Kevin Liles is one of the most accomplished executives and entrepreneurs of modern Black music. With his creative brilliance and tireless work ethic, the Baltimore native was instrumental in launching Jay-Z, LL Cool J,  DMX, Ja Rule, Method Man, Redman, Foxy Brown, Ashanti and Ludacris into hip hop superstars.

Liles began his meteoric rise in the music industry as an intern at Def Jam before being named president of the label from 1998 to 2002. In 2002, he served as executive vice president of The Island Def Jam Music Group. After his transition from Def Jam, he was appointed executive vice president for Warner Music Group in 2004, before stepping down to launch KWL Enterprises, a management firm that oversees the careers of numerous artists.

In 2012, he co-founded 300 Entertainment and signed several successful acts including Megan Thee Stallion, Fetty Wap, Young Thug and, most recently, Mary J. Blige.

His latest venture is 300 Elektra Entertainment (3EE), a partnership with Warner Music Group. Liles will serve as the Chairman and CEO of the enterprise, which is a new frontline label group that brings together the multi-genre power of 300, Elektra Records, Young Stoner Life Records, Sparta and 300 Studios.

Speaking with EBONY at the NASDAQ headquarters after hosting a conversation with Rev. Al Sharpton and ringing the bell to open the NY Stock Exchange, Liles considers it a privilege to represent hip hop as the most influential cultural expression across the world.

“There's a lot of people who work in and outside to make all we do happen,” he says. “I was at the Warner Music Group from 2004 to 2009. We took the company public. I left and started a new company, 300 Entertainment, and I’m now back at the Warner Music Group. None of this stuff happens by happenstance. I believe it's all destined. And as long as I continue to fight and get in good trouble as my man John Lewis would say, I'm going to continue to make a difference and have opportunities to expose our culture to do different things. I want our culture to be accepted outside of the streets, outside of radio stations, outside of Spotify, and be accepted as a viable business entity—even on NASDAQ and the other indices.”

“I remember when I first saw Russell Simmons on the cover of Black Enterprise with an HBCU hoodie on, sitting on top of a Rolls Royce and talking about a $34 million rap business. I said to myself, 'Huh, we can do that?' Liles continues. “Just like I lost my mind when I first heard “Sucker MC’s" by RUN-DMC, I lost my mind when I saw Russell on that magazine cover, and there was nothing I could ever think to do but learn from that.”

The longstanding music impresario also spoke candidly about his passion for Black freedom and the devastating effects the criminal justice system has had on the Black community, namely Young Thug, who he signed to 300 Entertainment in 2014. He’s motivated every day to fight for equality for Black people and says that we should all use our gifts to be “activists for freedom” every day.

“I get up and grind every day because we're not free,” he says. "During slavery, the slave master separated Black families.

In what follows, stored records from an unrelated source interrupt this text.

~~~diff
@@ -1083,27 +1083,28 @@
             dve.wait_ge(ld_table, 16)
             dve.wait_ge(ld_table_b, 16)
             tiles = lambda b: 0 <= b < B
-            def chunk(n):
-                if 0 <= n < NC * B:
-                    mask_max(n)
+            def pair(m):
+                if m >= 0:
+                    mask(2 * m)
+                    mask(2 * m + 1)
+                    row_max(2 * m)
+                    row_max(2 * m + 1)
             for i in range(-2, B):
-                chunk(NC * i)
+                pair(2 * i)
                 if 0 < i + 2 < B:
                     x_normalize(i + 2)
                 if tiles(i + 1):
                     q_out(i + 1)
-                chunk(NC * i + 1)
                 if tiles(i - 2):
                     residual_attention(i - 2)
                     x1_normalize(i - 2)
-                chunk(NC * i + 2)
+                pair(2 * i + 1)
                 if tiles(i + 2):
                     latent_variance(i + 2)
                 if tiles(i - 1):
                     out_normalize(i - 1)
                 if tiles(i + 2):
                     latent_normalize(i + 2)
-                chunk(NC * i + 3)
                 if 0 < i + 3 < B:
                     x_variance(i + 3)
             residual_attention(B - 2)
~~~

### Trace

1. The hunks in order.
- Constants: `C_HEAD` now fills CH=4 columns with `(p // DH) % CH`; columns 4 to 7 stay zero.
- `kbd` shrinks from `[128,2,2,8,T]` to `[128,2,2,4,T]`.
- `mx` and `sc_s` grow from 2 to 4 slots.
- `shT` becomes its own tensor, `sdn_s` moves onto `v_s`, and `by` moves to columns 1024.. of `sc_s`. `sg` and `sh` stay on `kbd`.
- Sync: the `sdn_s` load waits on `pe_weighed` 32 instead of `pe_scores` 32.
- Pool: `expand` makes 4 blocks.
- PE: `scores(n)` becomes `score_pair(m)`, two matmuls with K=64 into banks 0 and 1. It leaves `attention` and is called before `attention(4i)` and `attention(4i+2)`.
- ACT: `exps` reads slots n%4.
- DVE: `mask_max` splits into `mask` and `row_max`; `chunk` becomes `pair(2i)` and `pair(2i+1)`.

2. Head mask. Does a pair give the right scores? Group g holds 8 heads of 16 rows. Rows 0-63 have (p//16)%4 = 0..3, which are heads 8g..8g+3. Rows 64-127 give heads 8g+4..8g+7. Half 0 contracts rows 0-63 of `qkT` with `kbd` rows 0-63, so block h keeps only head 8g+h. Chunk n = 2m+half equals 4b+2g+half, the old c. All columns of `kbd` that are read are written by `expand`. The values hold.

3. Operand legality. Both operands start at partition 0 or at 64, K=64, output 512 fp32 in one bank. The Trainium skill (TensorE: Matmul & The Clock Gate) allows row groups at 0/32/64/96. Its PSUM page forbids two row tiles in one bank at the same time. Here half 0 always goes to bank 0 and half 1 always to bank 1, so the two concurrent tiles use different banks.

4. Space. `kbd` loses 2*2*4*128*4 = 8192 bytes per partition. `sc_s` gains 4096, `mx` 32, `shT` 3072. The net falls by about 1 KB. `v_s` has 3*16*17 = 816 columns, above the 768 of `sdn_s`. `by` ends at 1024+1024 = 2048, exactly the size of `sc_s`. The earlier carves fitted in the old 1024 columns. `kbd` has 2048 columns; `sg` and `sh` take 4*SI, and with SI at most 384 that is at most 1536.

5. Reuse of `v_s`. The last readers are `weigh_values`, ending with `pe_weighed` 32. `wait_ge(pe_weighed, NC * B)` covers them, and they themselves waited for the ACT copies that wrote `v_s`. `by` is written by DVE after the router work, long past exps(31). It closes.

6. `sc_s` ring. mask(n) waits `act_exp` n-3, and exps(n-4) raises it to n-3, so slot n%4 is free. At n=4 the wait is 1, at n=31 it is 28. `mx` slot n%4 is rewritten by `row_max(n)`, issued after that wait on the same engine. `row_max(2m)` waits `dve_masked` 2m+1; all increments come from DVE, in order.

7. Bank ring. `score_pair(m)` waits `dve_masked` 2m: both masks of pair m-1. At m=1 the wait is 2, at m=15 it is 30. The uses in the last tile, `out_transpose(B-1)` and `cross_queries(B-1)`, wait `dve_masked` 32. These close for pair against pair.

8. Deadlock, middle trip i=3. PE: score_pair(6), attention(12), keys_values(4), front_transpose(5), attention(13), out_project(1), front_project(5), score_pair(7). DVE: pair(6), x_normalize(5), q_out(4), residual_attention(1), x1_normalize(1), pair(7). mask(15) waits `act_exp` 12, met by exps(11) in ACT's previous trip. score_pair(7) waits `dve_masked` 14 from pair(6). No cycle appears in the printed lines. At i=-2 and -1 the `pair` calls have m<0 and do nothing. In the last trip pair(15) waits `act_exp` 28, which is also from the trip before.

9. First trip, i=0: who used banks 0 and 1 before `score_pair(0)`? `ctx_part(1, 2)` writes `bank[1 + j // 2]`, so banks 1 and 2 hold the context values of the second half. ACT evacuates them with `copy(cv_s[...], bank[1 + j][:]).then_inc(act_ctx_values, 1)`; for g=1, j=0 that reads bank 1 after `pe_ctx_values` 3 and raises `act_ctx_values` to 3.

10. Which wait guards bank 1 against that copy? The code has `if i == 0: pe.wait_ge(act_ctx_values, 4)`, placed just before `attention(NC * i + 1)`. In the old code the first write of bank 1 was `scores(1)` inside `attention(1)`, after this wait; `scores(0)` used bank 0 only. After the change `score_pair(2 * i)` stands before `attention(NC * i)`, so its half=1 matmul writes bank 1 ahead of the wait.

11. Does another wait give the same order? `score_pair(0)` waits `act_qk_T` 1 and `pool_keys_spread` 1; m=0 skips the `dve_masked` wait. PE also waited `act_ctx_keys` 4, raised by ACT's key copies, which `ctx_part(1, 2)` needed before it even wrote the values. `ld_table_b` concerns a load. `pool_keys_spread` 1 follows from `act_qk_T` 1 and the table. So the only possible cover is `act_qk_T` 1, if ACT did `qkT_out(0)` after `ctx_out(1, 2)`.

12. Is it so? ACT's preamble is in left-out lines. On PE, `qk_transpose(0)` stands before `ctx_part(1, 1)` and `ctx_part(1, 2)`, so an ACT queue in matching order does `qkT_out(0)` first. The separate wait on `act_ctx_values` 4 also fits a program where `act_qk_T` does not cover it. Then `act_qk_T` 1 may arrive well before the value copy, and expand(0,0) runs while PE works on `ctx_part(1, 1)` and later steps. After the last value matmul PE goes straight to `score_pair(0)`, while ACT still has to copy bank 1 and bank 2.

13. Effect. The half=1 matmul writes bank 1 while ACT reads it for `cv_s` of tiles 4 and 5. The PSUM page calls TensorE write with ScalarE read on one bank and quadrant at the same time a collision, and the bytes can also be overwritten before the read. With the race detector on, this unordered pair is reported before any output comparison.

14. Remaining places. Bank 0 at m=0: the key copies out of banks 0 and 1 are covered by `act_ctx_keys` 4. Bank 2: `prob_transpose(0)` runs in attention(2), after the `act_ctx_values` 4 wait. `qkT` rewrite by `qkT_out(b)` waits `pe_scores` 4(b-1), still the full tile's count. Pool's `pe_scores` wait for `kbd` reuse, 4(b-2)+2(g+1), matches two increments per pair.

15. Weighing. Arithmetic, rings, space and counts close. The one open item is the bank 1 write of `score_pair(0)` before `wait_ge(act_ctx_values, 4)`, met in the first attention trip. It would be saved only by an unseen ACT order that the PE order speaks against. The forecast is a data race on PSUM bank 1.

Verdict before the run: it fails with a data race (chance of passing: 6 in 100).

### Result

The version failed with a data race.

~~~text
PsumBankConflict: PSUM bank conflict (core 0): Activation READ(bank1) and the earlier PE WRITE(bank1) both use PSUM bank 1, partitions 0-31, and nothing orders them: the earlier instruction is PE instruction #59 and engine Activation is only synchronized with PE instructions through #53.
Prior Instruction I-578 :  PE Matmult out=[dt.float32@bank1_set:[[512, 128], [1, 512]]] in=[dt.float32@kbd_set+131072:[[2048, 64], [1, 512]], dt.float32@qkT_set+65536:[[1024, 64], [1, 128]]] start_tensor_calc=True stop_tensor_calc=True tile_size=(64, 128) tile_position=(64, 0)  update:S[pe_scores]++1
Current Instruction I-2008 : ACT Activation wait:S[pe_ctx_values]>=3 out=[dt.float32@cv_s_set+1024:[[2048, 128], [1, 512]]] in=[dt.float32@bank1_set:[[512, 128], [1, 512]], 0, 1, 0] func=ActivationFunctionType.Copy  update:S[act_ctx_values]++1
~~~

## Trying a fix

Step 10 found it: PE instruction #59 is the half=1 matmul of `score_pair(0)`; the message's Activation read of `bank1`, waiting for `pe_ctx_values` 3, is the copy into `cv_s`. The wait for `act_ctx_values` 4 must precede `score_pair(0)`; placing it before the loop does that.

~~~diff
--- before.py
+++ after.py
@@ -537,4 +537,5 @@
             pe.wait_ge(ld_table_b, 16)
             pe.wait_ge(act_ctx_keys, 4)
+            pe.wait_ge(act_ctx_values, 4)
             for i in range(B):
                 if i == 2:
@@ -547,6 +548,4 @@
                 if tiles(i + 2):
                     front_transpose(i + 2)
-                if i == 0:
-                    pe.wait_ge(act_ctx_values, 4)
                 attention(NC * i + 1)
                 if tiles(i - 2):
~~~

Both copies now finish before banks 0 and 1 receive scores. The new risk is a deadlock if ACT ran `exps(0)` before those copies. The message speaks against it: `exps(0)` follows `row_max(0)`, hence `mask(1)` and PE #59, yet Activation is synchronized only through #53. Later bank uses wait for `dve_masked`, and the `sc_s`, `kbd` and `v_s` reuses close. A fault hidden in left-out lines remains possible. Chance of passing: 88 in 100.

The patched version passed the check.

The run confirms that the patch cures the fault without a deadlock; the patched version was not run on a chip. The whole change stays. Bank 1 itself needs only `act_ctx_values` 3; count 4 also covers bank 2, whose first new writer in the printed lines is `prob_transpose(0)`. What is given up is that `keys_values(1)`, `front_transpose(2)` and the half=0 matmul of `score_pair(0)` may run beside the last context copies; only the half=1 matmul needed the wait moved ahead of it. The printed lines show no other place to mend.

Now the prison system does the same thing. Young Thug is in jail right now and he has six kids. That’s six kids that are missing the presence of their father. So as long as we're not free, as long as the judicial system is set to convict people for 30-something years, and then say, 'Oh, it was a mistake' like it was nothing, we’re not free. You can't get those years back. There are countless men and women that have been locked up. Some have been locked up for 20 years for selling weed and now it’s legalized. So I think every day, whether you're at NASDAQ, a Fortune 500 company, or if you cut a lawn, you should be working for freedom. We should be fighting not just our freedom but the freedom to help the next generation be even freer than we are."

Along with fellow executive Julie Greenwald, Liles created the "Protect Black Art" campaign, which aims to protect Black art, focusing on rap lyrics and how they should not be allowed to be used against an artist during a trial.

“We’ve got a petition we’re sharing calling on people to contact their representatives in the Assembly and get them to pass the “Rap Music on Trial” bill," he argues. "We need to protect Black art, and in order to do that, we must pass this legislation across the United States in all 50 states and at the federal level.”

A petition at, has garnered over 50K signatures. 

At this stage of his legendary career, the Make It Happen author has no intention of slowing down. Despite all of his accomplishments, he believes that he has much more to do for the collective good of Black Americans.

“I am trained to go to work. I'm trained to make a difference. I'm trained to be of service,” explains Liles. ”When you play football or if you practice yoga, it's not something you do just to feel good for the moment. You make it a way of life and it becomes a part of who you are."

"I don't call myself successful,” he continues. “I call myself blessed. I’m blessed to wake up another day to go to work. With success comes a lot of responsibility. It's not just a responsibility for yourself. It's our responsibility for the culture, and that's why I go to work."